Adjudikation

Adjudikation ist ein vor allem im angelsächsischen Rechtsraum seit über 10 Jahren verbreitetes Verfahren zur außergerichtlichen Beilegung von Streitigkeiten. Auf Anrufung einer Partei eines Vertrages über Bauleistungen muss ein Adjudikator innerhalb von 28 Kalendertagen über die vorgetragene Streitigkeit entscheiden. Die Parteien sind solange an die Entscheidung des Adjudikators gebunden, bis diese durch die Parteien einvernehmlich abgeändert oder auf Antrag einer Partei von einem (Schieds-) Gericht aufgehoben wird. Die Effizienz des Verfahrens liegt darin, dass es in kurzen Fristen von wenigen Wochen abgewickelt wird.

Gegenstand des Verfahrens können alle Arten von Streitigkeiten und Ansprüchen sein, also nicht nur Zahlungsansprüche, sondern auch Feststellungen über Unwirksamkeit oder Wirksamkeit von Erklärungen etc.
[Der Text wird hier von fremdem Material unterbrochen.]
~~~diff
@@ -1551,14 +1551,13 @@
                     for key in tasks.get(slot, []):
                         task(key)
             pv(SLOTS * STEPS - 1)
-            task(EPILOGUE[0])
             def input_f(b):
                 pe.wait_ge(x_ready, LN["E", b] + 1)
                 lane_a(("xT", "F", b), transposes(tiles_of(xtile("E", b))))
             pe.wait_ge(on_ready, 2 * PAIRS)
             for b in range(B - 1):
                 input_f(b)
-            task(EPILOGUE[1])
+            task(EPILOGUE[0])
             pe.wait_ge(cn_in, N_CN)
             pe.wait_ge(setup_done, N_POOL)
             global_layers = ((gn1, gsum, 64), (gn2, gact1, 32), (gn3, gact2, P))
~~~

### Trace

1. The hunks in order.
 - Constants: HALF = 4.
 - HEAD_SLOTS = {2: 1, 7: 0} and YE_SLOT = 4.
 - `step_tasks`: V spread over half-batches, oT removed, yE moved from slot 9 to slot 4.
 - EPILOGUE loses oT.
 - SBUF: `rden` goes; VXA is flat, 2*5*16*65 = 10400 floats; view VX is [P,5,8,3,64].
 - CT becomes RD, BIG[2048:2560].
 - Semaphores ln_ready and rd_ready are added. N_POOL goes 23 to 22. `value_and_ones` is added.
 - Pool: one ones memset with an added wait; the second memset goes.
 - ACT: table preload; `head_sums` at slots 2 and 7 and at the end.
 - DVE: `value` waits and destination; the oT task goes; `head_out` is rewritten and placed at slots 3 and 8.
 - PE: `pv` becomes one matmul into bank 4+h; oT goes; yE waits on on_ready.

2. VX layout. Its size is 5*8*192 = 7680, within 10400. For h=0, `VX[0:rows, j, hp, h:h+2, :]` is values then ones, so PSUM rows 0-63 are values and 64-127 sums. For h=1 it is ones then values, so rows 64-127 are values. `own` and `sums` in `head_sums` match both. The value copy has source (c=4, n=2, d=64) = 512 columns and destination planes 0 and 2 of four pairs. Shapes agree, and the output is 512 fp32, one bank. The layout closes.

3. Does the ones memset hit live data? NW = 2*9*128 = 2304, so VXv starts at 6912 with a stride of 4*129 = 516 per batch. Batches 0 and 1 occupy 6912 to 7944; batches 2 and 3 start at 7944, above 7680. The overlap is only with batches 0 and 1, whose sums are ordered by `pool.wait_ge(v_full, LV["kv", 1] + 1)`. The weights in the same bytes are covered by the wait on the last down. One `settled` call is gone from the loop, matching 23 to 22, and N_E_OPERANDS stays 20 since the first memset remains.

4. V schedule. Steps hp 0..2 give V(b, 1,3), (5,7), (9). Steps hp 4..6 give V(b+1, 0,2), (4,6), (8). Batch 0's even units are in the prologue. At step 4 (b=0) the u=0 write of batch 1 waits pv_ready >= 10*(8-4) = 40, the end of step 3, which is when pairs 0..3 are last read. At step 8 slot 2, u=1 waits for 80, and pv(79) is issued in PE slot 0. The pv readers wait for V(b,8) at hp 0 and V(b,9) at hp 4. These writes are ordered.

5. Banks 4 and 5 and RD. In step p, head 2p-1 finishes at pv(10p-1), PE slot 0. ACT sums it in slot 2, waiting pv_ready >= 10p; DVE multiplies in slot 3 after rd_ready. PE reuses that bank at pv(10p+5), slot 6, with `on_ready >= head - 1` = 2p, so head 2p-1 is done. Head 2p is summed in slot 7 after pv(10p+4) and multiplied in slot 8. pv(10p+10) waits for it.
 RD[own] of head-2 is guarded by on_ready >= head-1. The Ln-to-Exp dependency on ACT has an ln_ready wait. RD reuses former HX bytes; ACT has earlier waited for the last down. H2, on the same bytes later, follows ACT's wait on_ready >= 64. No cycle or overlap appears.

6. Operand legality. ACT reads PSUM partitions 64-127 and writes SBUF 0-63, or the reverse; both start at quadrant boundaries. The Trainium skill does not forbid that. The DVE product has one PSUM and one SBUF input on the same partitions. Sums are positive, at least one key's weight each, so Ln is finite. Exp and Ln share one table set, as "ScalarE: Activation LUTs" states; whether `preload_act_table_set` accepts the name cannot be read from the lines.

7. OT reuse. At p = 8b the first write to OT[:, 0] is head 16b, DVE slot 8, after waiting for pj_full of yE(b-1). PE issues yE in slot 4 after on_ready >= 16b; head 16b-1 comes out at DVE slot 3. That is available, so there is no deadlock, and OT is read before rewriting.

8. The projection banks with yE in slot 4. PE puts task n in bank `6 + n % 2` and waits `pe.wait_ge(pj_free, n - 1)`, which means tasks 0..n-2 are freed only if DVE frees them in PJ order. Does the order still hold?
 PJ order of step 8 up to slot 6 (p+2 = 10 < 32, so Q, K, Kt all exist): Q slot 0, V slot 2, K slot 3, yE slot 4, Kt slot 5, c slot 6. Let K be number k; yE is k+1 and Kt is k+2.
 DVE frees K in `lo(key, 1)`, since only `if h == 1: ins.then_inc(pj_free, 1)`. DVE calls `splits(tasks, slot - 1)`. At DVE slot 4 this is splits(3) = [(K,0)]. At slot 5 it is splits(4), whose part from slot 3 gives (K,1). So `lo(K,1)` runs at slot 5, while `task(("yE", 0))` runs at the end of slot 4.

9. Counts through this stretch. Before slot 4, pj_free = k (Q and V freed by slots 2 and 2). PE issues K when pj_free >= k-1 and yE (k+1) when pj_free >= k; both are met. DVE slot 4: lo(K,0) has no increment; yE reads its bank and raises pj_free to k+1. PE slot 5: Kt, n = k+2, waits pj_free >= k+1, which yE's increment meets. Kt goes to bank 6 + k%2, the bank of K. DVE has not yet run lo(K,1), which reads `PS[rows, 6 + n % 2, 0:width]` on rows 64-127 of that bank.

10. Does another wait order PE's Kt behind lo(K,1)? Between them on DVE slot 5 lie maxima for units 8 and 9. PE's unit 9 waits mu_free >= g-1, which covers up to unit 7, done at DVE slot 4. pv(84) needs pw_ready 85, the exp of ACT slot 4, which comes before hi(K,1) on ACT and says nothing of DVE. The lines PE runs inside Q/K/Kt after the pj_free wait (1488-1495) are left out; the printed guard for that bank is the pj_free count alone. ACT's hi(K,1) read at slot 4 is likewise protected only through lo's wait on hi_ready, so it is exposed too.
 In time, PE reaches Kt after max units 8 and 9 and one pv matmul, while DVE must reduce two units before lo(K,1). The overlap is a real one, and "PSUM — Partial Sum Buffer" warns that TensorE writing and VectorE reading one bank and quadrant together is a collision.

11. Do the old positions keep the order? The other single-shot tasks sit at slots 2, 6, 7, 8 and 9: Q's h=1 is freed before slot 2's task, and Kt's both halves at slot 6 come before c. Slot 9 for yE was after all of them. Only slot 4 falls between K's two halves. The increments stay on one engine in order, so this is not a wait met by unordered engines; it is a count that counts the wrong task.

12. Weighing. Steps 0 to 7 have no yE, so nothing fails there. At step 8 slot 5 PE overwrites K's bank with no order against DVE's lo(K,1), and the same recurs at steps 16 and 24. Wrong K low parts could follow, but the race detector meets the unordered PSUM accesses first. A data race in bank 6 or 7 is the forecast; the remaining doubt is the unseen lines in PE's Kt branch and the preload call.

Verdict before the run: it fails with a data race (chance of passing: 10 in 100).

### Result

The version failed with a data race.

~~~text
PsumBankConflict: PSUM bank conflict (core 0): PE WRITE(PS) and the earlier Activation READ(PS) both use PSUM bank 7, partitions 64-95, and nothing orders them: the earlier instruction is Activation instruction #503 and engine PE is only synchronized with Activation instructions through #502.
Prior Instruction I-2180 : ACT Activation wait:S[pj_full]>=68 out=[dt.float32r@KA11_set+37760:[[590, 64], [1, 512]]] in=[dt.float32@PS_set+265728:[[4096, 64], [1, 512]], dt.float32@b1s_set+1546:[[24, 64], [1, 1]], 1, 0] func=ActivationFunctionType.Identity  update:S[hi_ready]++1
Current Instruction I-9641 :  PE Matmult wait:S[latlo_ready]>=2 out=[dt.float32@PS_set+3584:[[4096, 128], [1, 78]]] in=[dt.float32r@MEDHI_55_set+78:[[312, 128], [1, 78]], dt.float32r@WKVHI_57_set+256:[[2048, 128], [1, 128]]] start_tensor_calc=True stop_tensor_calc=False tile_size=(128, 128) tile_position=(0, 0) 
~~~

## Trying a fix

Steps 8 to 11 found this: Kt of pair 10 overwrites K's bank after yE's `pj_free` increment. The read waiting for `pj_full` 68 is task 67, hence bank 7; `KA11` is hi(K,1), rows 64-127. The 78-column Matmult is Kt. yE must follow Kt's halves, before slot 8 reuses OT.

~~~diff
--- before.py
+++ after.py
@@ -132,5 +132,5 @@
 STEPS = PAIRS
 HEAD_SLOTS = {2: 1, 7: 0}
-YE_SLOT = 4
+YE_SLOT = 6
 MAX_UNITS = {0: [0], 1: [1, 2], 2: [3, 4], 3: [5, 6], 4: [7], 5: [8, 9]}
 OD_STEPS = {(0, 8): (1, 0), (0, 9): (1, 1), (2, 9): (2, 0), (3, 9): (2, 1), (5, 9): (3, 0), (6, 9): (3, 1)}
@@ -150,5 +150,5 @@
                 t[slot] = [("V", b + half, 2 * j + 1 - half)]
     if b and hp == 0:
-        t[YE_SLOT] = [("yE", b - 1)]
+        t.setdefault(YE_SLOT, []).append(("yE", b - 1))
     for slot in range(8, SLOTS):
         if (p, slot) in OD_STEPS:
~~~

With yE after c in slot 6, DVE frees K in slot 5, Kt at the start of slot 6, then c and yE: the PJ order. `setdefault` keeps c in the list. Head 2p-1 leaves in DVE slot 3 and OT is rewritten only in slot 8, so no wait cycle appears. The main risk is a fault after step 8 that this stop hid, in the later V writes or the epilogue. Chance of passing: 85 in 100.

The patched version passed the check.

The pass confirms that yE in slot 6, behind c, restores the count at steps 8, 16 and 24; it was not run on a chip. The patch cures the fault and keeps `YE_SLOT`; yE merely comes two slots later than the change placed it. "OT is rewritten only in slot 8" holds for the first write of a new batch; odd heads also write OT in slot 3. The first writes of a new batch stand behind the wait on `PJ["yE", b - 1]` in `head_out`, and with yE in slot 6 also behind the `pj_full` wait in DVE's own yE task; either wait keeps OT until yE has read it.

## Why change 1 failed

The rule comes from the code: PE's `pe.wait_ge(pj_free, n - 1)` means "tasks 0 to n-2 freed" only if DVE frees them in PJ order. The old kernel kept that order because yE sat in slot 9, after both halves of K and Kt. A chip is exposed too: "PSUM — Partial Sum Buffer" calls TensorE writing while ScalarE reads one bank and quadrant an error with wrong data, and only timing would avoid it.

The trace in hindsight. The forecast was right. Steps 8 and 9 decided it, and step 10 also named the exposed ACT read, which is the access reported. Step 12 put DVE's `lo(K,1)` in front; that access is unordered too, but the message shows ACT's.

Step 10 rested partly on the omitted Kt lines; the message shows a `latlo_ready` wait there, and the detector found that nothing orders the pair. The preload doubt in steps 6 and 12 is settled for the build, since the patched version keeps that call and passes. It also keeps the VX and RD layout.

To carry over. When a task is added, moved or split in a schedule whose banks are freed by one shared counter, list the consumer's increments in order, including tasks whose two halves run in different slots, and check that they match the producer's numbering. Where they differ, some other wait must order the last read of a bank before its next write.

In Deutschland setzt Adjudikation eine vertragliche Vereinbarung der beteiligten Parteien voraus, die schon Bestandteil des Bau- bzw. Anlagenbauvertrages sein kann. Über die Ausgestaltung des Adjudikationsverfahrens im Einzelnen und die Benennung eines oder mehrerer Adjudikatoren entscheiden die Parteien.


Verfahren einer Adjudikation

Grundlage für die Durchführung einer Adjudikation ist eine auf den konkreten Streitfall bezogene Adjudikationsvereinbarung der beteiligten Parteien, in der üblicherweise auch die Regeln für das Verfahren festgelegt werden. Nationale Institutionen haben Musterklauseln und Verfahrensordnungen entwickelt, auf die in diesem Zusammenhang zurückgegriffen werden kann.

Zu nennen sind:

  • DIS-Verfahrensordnung für Adjudikation
    • Herausgeber: Deutsche Institution für Schiedsgerichtsbarkeit e.V. (DIS)
  • Streitlösungsordnung für das Bauwesen (SL-Bau);
    • Herausgeber: Deutsche Gesellschaft für Baurecht e.V. und Deutscher Beton- und Bautechnik-Verein E.V.
Anwendungsgebiet einer Adjudikation

In Deutschland wird das Adjudikationsverfahren bisher im Bereich von (Anlagen-) Bauprojekten angewendet.

Vorteile einer Adjudikation

Sofortige Sachverhaltsklärung:

Durch die projektbegleitend vereinbarte Adjudikation können auftretende Streitigkeiten kurzfristig einer Klärung zugeführt werden. Hierdurch werden Sachverhalte / Fakten, deren Klärung ggf. durch den weiteren Projektablauf unmöglich oder erheblich erschwert werden, "gesichert" (Problem der Fortführung des Projekts, der "Überbauung").

Planungssicherheit

Auftraggeber wie Auftragnehmer brauchen bei (Anlagen-)Bauprojekten Planungssicherheit. Die strittige Frage, wie z.B. eine Baubeschreibung auszulegen ist, muss zeitnah – baubegleitend – entschieden werden.

Streitvermeidung

Durch die zeitnahe baubegleitende Adjudikationsentscheidung werden taktische "Spiele" vermieden. Jede Partei kann über die vereinbarte Adjudikation eine schnelle und bis zum Bauende bindende Entscheidung erlangen.

Vertraulichkeit

Der Prozess der Adjudikation ist vertraulich und nicht öffentlich.